MELISSA BLOCK, host:
From NPR News, this is All Things Considered. I'm Melissa Block.
MICHELE NORRIS: host:
And I'm Michele Norris. The streets of downtown Oakland, California are calm today after a riot last night. Roving bands of young people smashed storefront windows and set cars on fire. They were protesting the killing of an unarmed man. He was shot by a police officer with the Bay Area Rapid Transit or the BART. The incident occurred a week ago, on New Year's Day. Now, a video posted on the Internet appears to have inflamed passions, as NPR's Richard Gonzales reports.
RICHARD GONZALES: The video of the killing of 22-year-old Oscar Grant, a supermarket worker and father, is chilling.
(Soundbite of people fighting)
GONZALES: It shows him being detained by BART cops who were trying to settle a dispute between Grant and his friends and another group of young men. Grant is sitting against the wall, appears to have his hands up and seems to be cooperating with the police. Then the cops push him, face first to the ground. He is surrounded by three officers. One cop has a knee in his back. The same officer rises, pulls his gun from his holster and shoots Grant at pointblank range.
(Soundbite of gun fire)
GONZALES: The video was shot with a cellphone camera from a BART train directly across the track. It's been posted on YouTube and on the Web sites of local TV stations, where it's been viewed hundreds of thousands of times. At least two other videos of the shooting are also available on the Internet.
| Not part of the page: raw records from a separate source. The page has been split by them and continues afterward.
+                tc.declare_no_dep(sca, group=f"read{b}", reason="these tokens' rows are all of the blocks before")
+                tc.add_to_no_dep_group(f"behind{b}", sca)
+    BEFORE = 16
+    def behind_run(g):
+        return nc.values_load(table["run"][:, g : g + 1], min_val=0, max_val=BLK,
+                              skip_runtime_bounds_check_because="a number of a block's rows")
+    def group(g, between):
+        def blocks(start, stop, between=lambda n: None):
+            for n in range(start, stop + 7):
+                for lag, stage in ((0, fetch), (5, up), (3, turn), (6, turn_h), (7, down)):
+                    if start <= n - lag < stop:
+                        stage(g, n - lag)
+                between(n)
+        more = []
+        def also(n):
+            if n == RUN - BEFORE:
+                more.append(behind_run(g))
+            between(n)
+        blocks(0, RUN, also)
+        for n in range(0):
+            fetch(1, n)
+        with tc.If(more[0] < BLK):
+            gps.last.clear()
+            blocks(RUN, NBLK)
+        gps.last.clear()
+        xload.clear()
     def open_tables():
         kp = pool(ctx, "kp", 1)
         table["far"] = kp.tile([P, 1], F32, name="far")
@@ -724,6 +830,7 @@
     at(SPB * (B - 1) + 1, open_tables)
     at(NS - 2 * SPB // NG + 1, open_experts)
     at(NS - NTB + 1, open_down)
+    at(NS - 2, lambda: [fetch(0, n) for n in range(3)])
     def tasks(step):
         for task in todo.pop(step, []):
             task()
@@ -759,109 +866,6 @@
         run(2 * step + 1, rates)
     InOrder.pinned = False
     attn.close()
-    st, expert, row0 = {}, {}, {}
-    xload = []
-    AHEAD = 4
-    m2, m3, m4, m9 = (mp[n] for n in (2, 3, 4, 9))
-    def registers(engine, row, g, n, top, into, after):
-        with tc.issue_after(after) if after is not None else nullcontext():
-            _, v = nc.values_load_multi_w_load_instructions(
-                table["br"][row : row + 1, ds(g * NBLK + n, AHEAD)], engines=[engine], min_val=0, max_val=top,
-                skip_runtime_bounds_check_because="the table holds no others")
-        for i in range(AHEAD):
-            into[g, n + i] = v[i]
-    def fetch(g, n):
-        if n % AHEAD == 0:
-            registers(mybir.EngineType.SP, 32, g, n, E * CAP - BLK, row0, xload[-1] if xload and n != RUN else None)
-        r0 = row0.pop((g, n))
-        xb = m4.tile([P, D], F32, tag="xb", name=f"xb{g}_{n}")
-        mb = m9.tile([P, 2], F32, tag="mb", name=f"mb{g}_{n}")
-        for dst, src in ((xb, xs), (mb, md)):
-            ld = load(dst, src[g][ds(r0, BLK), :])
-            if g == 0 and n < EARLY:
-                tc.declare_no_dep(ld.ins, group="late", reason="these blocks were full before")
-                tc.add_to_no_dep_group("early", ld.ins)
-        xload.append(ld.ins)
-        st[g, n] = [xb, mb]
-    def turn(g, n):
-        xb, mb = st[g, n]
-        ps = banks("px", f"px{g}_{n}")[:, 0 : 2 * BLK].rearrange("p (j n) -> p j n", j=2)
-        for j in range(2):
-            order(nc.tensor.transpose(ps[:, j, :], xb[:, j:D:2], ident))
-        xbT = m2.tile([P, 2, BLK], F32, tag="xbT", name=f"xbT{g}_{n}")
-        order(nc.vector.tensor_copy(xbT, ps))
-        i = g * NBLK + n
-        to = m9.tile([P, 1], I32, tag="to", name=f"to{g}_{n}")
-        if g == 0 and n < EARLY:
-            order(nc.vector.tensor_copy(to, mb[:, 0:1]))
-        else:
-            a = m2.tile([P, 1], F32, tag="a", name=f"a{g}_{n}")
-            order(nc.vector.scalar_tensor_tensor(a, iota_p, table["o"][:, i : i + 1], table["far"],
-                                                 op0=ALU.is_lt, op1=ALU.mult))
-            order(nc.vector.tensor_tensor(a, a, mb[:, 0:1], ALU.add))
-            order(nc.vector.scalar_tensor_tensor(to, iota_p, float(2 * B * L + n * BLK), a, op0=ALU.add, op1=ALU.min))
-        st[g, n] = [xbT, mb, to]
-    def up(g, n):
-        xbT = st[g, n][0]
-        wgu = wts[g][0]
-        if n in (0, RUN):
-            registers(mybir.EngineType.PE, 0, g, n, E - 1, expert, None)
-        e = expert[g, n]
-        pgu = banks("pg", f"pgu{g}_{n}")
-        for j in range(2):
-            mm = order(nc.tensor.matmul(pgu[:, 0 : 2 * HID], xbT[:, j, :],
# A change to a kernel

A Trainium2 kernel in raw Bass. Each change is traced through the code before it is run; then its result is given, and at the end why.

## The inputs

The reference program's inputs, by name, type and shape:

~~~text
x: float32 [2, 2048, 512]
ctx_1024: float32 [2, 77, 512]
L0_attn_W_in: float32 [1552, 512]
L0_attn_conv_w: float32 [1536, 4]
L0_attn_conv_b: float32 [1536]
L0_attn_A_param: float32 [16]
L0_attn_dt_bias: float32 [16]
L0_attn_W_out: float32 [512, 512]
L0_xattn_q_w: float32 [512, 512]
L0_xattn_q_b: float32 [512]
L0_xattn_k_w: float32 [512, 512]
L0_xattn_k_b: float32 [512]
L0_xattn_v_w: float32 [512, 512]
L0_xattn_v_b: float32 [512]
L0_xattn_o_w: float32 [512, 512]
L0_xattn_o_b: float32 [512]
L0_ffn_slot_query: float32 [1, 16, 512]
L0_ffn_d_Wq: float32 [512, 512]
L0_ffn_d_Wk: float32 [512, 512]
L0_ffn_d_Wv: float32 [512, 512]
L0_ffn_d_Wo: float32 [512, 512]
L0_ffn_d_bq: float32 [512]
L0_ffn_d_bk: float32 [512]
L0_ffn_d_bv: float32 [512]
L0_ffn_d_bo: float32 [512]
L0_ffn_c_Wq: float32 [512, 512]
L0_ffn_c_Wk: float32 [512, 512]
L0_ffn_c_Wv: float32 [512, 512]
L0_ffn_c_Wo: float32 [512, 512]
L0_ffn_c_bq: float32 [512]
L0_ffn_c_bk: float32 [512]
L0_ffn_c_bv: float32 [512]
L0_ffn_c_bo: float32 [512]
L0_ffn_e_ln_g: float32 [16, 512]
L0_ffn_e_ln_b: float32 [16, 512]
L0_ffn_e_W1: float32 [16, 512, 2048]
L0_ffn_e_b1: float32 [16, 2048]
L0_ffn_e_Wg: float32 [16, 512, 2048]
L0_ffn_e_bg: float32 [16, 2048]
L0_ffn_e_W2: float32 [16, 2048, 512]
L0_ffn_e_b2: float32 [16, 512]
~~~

That helped draw hundreds of peaceful protesters yesterday afternoon to the site of the shooting.
But soon, the word spread that the officer who had shot Grant, 27-year-old Johannes Mehserle, had resigned from the force. He was scheduled to meet with BART's internal affairs unit in the afternoon, but the resignation made that moot. Come nightfall, a group of about 200 rowdy protesters marched to downtown where they were ordered to disperse by police.
(Soundbite of policeman)
Unidentified Man: If you do not do so, you may be arrested or subject to police action.
GONZALES: Not long after that, the crowd began breaking windows, setting small fires and vandalizing cars.
(Soundbite of protestors)
GONZALES: This morning, there was an uneasy calm in downtown. One of the protest organizers, Mandingo Hayes, said through distressed vocal cords, he had hoped the crowd last night would stay peaceful, but he understood the anger of many.
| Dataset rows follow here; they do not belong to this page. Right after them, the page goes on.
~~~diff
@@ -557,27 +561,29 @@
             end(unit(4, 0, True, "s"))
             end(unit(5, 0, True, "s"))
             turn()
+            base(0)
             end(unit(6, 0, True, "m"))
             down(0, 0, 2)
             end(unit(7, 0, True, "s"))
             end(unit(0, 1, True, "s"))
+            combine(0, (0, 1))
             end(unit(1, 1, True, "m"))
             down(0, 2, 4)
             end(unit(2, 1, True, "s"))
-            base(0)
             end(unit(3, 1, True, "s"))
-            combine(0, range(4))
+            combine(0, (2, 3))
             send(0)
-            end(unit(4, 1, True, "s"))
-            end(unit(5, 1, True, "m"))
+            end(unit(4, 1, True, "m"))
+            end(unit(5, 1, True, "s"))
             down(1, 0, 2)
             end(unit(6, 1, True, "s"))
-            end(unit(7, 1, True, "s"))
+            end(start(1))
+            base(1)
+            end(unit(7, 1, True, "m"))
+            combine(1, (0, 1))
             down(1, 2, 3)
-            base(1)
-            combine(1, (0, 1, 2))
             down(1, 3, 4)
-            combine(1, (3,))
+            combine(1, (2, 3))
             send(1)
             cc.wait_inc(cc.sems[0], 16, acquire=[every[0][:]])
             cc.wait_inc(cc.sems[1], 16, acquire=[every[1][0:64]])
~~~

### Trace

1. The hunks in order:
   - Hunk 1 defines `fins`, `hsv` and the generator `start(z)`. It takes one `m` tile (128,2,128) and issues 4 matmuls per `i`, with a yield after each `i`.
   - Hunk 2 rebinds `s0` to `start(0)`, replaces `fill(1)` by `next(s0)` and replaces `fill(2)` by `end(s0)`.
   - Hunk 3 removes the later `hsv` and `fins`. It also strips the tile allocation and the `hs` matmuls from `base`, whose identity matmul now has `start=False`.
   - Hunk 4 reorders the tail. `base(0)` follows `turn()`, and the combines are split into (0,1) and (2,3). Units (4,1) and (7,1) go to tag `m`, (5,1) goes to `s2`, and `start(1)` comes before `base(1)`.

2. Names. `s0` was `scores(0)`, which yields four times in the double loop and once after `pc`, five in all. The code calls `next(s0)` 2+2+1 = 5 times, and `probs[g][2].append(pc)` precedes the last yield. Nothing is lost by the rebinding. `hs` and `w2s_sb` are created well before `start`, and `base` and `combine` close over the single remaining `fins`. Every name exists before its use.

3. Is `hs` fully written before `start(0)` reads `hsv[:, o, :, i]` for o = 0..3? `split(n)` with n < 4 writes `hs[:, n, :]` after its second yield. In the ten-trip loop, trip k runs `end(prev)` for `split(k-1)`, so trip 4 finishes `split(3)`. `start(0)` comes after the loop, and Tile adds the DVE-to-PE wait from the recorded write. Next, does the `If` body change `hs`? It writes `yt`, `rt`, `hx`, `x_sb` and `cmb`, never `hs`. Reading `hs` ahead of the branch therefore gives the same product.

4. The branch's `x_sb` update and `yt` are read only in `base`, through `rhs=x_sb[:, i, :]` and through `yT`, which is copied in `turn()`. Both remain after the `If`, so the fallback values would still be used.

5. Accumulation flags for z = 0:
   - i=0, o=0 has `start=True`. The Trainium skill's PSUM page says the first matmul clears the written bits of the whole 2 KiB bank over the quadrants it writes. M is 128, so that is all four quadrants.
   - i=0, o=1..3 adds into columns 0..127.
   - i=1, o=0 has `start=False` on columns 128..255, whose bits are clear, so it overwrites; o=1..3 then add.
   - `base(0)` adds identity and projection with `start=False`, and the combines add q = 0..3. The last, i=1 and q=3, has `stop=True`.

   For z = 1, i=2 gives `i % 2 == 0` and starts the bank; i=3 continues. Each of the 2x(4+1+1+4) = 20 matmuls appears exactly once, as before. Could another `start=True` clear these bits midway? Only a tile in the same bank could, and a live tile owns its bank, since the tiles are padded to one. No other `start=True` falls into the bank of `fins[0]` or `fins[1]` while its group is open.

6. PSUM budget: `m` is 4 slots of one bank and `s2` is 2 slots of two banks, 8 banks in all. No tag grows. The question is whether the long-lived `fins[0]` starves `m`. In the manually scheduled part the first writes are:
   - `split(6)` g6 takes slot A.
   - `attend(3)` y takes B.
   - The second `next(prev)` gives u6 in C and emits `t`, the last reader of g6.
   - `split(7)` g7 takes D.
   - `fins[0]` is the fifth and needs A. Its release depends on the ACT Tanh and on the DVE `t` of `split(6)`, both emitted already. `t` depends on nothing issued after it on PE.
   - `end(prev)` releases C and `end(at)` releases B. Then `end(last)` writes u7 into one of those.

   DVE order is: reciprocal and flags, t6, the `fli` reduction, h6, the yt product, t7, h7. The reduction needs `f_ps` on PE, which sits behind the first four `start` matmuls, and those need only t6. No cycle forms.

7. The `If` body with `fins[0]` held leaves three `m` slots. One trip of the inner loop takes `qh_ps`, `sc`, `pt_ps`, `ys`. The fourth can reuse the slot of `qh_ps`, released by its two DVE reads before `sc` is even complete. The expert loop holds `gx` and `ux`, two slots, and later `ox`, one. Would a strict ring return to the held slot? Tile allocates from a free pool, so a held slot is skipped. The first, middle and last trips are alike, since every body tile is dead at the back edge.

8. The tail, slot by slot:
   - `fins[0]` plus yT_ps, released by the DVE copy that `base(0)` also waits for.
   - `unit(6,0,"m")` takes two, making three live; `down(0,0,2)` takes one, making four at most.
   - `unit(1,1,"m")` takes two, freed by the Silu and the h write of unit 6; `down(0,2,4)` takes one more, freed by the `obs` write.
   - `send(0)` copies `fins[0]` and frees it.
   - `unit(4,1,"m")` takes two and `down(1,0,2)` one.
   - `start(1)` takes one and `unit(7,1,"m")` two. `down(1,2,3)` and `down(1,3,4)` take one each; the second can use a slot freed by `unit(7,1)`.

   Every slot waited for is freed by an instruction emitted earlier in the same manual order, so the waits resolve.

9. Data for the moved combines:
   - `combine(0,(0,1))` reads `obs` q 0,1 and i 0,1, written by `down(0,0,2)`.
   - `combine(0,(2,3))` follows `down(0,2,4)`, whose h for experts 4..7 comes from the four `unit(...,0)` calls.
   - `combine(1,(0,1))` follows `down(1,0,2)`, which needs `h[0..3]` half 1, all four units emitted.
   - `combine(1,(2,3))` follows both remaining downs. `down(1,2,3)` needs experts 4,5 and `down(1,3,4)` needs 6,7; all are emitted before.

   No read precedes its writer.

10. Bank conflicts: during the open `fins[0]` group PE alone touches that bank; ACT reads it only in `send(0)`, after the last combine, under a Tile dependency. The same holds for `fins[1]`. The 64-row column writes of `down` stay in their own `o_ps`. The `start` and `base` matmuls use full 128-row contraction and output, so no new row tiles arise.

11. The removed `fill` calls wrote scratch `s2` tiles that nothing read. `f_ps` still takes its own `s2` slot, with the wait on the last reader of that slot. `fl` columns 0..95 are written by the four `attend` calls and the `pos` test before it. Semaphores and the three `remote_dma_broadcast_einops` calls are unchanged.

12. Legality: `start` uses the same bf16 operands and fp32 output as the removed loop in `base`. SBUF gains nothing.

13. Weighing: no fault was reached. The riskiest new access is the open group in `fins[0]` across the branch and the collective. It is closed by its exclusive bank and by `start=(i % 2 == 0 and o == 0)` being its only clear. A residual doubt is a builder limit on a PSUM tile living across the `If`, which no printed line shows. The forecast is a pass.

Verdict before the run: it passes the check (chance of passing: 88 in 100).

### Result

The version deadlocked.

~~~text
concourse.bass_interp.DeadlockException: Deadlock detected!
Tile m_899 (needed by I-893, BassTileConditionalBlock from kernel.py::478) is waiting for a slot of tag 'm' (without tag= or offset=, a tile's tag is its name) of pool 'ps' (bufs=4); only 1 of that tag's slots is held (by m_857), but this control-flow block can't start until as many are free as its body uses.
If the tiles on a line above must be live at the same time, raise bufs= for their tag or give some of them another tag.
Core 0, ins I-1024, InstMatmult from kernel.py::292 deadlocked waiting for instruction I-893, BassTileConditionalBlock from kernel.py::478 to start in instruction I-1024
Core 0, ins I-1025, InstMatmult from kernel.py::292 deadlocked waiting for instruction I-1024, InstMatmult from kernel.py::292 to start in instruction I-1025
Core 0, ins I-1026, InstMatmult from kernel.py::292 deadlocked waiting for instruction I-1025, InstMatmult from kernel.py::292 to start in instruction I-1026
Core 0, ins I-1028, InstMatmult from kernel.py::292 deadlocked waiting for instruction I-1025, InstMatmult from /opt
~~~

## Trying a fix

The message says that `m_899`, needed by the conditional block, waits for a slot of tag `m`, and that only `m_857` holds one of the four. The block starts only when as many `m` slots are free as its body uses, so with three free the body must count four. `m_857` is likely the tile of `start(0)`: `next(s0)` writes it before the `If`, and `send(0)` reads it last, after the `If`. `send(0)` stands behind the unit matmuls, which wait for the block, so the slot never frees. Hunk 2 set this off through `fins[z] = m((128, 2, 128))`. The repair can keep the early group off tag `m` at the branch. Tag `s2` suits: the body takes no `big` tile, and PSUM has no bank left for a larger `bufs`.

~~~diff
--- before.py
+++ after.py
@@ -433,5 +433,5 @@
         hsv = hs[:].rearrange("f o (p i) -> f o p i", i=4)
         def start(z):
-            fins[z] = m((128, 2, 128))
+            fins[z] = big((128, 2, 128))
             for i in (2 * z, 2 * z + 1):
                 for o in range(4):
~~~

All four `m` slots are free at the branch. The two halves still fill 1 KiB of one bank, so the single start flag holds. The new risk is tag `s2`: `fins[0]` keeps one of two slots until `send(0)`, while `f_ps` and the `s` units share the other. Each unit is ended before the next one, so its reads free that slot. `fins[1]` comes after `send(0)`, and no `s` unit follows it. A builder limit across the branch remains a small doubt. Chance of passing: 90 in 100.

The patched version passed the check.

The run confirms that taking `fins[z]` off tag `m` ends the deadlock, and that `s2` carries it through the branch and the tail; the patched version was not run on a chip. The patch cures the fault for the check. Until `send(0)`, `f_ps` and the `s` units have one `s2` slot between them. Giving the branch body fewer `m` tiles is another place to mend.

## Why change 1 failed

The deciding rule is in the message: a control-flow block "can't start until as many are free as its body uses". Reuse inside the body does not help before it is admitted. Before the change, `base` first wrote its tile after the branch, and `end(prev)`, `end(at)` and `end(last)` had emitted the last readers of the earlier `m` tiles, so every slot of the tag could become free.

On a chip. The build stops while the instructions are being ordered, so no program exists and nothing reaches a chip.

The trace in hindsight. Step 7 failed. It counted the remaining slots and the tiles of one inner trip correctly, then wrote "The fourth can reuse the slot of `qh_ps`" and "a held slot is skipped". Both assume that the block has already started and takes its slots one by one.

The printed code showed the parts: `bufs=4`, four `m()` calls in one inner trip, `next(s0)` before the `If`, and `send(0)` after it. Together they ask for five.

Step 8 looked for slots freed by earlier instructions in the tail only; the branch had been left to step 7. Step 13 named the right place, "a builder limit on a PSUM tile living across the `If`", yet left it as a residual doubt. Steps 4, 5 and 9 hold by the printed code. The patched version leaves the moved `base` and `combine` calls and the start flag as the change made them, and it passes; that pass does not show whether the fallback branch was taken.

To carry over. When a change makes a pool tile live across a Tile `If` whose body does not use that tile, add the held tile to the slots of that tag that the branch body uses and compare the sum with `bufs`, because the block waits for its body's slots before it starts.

Mr. MANDINGO HAYES: I mean, how many times can you just watch - expect African-Americans to watch what's going on in our community, not just black on black crime, but police on black crime, and expect for us to just go along with the system. So, you saw frustration there.
GONZALES: Hayes spoke outside a meeting of the BART board of directors, which had met to hear the public's complaints about what has been widely interpreted as a slow investigation. Most speakers were black elected officials and clergy who condemned last night's violence. They also condemned rumors that the shooting may have been an accident, perhaps caused by Officer Mehserle believing that he was firing his Taser rather than his gun. But Reverend Amos Brown, as the head of the NAACP in San Francisco, he called Grant's killing an execution.
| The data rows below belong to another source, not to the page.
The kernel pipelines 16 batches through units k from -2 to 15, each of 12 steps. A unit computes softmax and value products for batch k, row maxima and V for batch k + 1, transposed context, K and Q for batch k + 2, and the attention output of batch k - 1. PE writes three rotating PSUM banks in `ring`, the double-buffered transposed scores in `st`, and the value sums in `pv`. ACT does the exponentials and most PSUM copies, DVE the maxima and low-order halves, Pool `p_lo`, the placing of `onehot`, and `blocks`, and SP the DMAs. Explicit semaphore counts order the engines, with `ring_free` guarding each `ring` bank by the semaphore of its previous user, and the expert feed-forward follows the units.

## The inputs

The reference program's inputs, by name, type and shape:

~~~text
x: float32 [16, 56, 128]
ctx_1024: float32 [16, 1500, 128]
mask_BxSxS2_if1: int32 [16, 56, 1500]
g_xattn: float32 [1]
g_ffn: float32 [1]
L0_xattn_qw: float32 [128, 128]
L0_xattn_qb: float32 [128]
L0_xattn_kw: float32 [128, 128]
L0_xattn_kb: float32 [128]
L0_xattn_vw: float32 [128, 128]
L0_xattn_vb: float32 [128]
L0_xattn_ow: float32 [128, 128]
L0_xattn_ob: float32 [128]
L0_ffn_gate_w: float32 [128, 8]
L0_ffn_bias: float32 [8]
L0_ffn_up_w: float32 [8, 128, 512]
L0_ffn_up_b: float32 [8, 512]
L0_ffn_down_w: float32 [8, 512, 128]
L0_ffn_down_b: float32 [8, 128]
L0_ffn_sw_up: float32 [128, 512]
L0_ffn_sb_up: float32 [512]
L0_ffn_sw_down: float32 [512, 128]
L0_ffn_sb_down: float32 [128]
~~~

Reverend AMOS BROWN (President, NAACP, San Francisco chapter): That was murder. I'm not trying to explain it away as being a mistake. I'm not trying to explain it away as being he didn't know whether or not he had his Taser or he had his gun. The evidence is there, and we should all say that was murder. And this gentleman needs to be brought to justice.
GONZALES: There are two investigations into the killing of Oscar Grant by BART and the local DA. Meanwhile, his family is filing a $25 million wrongful death suit against BART. Richard Gonzales, NPR News, Oakland.